Политик встал, подтянул брюки, засунул руки за ремень и стал быстро ходить по комнате из угла в угол.
— Патриотом и националистом у нас сейчас может себя называть только политический самоубийца или весельчак вроде Жириновского. Сожрут, смешают с грязью. И все это оттого, что народу нашему плевать на патриотизм. Националистическое самосознание, если так можно выразиться, только-только у него формируется. Ну, в Приднестровье или в Прибалтике, или в Средней Азии у русских этот процесс идет быстрее… — господин Сарычев хихикнул, — когда из князей в грязь, то головка шибче соображать начинает. Но туго, еще туго…
— Почему же, — возразил Дубцов, — патриотическое движение, если судить по газетам, набирает силу.

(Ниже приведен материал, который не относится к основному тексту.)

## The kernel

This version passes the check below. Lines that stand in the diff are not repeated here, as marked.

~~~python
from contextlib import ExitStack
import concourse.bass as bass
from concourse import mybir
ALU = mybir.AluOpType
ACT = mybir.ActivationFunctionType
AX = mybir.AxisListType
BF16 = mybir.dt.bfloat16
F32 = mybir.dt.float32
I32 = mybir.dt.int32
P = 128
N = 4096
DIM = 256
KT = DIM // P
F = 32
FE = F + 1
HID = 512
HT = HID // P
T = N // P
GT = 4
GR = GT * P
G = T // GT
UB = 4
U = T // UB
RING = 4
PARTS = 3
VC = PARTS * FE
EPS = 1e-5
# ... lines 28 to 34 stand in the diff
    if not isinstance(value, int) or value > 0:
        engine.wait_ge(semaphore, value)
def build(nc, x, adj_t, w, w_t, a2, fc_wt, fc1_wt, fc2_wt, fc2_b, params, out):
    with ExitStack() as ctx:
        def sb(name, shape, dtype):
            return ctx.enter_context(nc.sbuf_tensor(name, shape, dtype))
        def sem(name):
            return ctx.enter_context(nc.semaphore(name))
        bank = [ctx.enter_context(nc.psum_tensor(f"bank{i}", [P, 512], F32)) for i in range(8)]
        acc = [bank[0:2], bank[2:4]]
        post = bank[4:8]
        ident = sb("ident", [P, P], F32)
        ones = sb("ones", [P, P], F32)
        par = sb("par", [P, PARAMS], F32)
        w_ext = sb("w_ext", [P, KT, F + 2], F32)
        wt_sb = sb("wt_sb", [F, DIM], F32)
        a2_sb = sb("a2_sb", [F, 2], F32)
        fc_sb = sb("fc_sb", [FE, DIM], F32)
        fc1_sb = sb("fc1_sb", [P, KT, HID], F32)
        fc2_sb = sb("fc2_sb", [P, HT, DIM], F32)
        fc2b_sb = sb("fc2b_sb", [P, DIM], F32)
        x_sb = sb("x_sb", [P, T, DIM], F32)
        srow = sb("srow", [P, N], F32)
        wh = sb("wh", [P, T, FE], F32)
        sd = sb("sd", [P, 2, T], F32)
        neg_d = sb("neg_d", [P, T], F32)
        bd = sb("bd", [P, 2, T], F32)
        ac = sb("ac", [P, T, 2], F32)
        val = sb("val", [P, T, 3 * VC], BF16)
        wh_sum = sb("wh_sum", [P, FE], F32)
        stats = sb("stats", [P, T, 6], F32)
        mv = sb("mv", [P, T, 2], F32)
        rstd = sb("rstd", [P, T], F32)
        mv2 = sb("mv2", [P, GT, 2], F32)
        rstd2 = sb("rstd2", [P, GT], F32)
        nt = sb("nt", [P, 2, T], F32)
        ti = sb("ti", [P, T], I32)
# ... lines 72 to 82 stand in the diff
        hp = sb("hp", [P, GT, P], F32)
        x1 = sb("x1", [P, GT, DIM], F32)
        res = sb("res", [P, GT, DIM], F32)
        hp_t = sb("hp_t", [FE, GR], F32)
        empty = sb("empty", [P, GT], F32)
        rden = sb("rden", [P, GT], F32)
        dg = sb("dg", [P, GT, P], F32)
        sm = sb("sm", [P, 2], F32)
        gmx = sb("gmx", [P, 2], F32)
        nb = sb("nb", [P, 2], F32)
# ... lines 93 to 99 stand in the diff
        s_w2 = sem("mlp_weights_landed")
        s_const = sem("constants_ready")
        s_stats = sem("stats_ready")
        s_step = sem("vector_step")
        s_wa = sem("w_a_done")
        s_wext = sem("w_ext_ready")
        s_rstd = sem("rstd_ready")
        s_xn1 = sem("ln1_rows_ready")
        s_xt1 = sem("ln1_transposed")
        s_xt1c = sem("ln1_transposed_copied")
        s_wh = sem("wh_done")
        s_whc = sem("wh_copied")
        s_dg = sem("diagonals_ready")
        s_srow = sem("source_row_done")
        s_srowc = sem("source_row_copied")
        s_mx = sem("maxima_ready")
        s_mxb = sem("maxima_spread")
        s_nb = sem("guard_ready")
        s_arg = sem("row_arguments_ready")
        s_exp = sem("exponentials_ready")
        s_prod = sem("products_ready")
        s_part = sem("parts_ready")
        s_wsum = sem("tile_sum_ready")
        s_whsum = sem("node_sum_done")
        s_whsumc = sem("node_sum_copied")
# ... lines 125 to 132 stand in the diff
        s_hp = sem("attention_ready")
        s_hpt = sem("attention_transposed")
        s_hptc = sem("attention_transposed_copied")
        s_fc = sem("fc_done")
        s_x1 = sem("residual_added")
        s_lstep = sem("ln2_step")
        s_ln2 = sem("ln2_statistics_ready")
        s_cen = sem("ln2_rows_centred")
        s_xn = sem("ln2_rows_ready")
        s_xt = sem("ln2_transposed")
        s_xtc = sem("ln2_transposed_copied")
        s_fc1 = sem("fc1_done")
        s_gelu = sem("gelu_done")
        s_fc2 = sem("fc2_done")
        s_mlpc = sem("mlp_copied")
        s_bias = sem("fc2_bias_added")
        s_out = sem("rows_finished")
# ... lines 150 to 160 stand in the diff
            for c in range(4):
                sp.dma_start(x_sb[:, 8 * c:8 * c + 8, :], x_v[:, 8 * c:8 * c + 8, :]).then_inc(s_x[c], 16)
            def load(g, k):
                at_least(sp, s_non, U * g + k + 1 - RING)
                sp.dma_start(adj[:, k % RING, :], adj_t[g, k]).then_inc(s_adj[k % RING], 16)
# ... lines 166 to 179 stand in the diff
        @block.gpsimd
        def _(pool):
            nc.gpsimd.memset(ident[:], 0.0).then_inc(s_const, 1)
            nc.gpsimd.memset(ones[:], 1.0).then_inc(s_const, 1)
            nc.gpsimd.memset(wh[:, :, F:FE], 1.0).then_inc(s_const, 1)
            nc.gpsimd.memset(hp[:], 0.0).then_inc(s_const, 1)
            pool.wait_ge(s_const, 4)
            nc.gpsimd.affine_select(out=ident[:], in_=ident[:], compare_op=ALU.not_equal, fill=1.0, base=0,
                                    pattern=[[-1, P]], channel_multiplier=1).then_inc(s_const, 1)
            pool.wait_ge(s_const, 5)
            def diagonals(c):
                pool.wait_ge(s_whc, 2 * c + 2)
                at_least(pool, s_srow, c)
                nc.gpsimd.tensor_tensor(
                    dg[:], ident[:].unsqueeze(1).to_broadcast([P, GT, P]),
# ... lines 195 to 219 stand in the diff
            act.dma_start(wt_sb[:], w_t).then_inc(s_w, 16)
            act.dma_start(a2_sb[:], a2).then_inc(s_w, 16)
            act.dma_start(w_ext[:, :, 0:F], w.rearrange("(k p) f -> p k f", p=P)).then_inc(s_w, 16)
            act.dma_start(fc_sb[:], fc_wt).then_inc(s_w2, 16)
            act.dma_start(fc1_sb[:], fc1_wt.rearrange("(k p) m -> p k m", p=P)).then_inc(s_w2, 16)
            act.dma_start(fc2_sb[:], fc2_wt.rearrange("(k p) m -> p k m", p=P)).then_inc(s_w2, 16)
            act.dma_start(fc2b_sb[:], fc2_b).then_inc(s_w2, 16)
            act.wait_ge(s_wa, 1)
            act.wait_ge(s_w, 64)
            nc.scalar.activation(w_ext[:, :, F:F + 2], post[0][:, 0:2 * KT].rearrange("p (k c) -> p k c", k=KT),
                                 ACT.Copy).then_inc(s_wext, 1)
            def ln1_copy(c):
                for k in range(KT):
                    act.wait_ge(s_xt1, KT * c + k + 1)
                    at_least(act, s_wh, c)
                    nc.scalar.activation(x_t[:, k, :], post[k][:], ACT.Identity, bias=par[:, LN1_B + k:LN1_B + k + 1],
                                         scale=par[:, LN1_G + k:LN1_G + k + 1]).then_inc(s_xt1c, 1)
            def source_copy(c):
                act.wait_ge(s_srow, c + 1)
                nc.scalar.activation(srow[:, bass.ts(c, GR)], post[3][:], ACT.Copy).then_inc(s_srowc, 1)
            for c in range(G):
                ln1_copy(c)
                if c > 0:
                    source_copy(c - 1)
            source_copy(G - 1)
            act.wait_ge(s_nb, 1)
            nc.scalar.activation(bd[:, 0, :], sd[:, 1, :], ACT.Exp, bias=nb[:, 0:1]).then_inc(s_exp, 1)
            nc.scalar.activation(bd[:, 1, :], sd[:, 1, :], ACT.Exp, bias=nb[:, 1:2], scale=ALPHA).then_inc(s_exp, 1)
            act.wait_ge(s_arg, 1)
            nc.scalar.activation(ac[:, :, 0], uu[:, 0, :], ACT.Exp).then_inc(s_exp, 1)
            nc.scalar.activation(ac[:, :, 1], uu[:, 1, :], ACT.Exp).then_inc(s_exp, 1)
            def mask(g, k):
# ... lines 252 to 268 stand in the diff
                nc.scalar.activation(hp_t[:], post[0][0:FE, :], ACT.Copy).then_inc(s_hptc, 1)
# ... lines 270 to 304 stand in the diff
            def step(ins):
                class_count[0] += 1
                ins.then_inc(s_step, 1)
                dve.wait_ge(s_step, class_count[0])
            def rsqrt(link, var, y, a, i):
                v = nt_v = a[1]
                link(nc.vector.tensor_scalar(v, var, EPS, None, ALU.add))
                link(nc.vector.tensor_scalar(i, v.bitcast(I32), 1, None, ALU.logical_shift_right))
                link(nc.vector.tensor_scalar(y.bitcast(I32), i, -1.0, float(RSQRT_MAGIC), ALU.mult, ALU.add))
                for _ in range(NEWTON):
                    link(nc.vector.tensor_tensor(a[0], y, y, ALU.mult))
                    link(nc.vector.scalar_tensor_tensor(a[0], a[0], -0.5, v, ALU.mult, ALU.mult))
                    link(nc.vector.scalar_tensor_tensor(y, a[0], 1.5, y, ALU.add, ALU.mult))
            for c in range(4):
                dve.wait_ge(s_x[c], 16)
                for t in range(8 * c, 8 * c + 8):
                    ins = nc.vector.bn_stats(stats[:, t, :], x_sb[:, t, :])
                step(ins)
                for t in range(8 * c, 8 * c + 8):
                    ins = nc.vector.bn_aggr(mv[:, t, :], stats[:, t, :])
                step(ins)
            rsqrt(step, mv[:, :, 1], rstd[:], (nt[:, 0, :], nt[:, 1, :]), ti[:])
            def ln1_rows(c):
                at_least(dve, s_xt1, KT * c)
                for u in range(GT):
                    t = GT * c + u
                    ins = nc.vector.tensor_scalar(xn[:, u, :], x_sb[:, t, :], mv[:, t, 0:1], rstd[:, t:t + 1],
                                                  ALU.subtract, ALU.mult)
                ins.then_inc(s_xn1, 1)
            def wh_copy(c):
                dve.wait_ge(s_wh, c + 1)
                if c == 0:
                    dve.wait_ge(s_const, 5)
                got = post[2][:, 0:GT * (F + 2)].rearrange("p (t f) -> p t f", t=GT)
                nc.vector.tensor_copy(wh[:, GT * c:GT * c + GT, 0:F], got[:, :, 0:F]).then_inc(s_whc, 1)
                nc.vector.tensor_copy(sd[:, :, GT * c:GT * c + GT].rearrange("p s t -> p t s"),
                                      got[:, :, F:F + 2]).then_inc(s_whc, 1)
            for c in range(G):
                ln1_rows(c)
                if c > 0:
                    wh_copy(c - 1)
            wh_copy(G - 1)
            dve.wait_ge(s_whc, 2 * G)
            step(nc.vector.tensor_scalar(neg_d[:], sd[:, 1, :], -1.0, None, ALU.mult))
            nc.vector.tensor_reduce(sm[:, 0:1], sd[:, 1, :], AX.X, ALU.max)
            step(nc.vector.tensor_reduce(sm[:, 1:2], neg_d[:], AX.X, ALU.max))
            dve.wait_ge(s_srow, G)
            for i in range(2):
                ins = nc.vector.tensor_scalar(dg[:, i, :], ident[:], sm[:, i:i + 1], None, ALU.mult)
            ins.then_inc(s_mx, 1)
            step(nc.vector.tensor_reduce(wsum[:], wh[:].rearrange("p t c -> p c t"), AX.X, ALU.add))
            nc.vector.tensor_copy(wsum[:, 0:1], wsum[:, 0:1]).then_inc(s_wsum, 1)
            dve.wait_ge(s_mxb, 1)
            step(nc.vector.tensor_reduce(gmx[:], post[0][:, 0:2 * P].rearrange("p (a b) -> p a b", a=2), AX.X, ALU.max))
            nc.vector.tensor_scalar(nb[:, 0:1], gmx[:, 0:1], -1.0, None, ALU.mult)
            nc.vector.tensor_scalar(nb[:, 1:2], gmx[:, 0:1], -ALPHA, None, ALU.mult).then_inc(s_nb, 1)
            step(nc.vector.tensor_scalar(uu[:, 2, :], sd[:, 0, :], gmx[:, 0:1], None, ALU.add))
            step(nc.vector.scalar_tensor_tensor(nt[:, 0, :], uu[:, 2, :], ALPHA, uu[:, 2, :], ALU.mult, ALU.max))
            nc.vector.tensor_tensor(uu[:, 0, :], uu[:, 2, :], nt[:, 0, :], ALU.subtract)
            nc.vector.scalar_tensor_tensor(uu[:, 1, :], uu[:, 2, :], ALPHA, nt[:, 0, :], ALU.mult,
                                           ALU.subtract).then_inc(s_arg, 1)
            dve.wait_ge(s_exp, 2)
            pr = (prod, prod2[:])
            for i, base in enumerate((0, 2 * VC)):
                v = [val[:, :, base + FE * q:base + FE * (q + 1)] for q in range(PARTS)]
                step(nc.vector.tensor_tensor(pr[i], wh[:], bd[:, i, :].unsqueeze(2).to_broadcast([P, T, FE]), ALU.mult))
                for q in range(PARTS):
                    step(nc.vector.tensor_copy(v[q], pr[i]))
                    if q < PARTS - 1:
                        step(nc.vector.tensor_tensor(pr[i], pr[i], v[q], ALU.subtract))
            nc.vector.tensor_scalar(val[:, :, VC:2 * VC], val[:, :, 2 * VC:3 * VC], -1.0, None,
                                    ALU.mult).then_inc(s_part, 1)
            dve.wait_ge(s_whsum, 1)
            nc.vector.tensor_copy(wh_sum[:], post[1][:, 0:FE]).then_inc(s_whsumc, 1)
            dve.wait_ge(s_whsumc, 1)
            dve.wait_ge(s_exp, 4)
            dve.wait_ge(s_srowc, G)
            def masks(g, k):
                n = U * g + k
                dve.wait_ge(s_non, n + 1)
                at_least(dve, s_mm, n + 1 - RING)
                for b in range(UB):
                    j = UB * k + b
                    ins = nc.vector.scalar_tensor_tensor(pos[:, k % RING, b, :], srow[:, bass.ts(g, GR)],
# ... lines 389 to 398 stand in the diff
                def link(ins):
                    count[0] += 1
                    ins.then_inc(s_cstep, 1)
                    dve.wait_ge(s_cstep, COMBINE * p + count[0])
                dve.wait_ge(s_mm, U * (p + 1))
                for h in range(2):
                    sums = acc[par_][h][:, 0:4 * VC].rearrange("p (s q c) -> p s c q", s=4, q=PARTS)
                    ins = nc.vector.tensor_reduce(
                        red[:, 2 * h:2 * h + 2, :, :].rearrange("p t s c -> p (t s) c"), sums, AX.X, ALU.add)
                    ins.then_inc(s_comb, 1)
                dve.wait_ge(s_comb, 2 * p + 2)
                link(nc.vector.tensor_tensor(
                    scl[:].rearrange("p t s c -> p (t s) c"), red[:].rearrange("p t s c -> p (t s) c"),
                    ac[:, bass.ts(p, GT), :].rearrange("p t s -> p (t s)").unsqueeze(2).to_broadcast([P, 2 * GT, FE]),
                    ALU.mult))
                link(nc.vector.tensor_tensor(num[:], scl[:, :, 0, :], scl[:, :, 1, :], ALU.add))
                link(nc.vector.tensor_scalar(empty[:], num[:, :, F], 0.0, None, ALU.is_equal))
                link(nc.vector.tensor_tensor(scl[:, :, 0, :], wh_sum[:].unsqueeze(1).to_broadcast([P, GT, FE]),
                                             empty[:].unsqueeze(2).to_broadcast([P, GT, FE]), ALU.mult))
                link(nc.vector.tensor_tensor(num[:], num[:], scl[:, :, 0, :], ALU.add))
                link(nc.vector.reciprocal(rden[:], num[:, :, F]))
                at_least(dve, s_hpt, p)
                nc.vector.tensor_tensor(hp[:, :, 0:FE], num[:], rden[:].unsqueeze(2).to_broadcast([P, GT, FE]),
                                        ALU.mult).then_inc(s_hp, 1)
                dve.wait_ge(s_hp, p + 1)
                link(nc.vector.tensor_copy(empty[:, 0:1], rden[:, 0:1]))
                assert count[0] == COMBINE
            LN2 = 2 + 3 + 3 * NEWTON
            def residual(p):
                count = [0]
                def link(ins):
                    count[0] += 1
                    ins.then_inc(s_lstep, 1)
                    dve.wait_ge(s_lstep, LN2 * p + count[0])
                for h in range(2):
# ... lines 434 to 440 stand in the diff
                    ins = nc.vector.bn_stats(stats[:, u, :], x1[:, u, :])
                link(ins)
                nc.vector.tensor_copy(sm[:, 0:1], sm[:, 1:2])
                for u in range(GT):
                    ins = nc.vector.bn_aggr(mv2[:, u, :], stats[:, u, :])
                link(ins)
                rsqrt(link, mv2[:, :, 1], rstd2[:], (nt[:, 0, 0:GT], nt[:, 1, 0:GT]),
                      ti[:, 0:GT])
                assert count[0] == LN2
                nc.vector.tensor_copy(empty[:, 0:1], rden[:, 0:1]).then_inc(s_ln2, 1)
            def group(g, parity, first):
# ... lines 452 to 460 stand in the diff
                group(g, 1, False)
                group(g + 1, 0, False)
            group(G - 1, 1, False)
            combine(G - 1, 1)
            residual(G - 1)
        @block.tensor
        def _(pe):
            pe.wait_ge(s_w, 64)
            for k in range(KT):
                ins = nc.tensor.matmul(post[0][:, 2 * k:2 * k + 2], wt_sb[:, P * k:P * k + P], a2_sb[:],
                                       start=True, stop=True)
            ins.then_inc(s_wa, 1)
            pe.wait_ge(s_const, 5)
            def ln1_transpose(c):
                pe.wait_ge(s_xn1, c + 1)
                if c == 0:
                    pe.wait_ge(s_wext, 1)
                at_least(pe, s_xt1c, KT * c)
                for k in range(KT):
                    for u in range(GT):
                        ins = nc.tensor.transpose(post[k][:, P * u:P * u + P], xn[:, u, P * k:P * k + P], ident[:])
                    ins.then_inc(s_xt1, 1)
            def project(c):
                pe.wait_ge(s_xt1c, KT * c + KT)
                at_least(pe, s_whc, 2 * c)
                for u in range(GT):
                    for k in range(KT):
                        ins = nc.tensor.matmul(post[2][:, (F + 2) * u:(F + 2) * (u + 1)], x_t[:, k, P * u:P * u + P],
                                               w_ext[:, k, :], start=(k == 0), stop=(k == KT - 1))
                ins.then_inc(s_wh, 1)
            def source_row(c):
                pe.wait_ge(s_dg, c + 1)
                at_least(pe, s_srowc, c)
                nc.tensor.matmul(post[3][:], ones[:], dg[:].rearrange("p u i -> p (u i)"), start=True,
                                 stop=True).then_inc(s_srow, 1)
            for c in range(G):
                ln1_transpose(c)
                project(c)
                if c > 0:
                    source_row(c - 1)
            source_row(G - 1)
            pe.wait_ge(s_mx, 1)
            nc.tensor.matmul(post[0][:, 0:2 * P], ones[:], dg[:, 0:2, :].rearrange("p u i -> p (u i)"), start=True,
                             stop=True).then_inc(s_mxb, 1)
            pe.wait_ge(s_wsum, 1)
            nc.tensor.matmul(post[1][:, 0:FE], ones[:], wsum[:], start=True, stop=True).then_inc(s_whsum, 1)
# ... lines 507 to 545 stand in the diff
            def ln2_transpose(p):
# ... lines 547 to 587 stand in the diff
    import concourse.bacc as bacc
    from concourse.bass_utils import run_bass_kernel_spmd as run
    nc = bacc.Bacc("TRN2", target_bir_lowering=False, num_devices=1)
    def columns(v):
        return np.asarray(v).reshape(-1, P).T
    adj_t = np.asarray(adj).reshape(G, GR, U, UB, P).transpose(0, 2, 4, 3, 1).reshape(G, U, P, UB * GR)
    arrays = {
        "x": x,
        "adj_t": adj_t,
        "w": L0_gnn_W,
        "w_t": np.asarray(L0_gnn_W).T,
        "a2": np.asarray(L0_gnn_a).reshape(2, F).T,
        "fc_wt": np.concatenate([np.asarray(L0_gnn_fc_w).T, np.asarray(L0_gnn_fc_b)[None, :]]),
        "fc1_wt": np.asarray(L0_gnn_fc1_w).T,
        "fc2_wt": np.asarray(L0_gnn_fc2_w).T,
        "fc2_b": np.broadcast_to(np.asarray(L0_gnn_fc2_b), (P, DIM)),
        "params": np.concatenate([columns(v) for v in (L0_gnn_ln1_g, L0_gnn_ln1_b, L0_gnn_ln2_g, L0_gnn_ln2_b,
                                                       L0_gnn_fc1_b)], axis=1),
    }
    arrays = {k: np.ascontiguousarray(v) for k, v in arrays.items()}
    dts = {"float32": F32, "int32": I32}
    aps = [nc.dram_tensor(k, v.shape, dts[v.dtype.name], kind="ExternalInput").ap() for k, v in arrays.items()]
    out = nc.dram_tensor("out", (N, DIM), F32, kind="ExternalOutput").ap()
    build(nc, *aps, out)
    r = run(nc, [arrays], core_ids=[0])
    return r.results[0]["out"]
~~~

— Да? — иронично спросил Сарычев и застыл на секунду перед сидящим Дубцовым. — Вы верите газетам? Ну а если серьезно, то будущая Россия может быть какой угодно — республиканской, тоталитарной, царской, — это не важно. Все это форма. По сути это будет глубоко националистическое государство. Меня интересуют два момента. Первый — фактор времени. То есть когда мы перейдем Рубикон и сможем двигаться только в сторону национализма, а второй — кто будут те люди, что возглавят националистическое движение.
— На чем основано ваше убеждение?
— Все просто, как дважды два. Отбросив коммунистическую идеологию, мы не найдем иной, кроме как националистической. Иной в природе просто не существует. Одни коммунисты хотели всеобщего братства на основе пролетарского интернационализма. Коммунисты ушли, с ними постепенно уходит и бред об интернационализме. Любая нация, сильная или слабая, заботится в первую очередь о себе, что является признаком нормальности данной нации и ее вождей. По-другому в мире не бывает.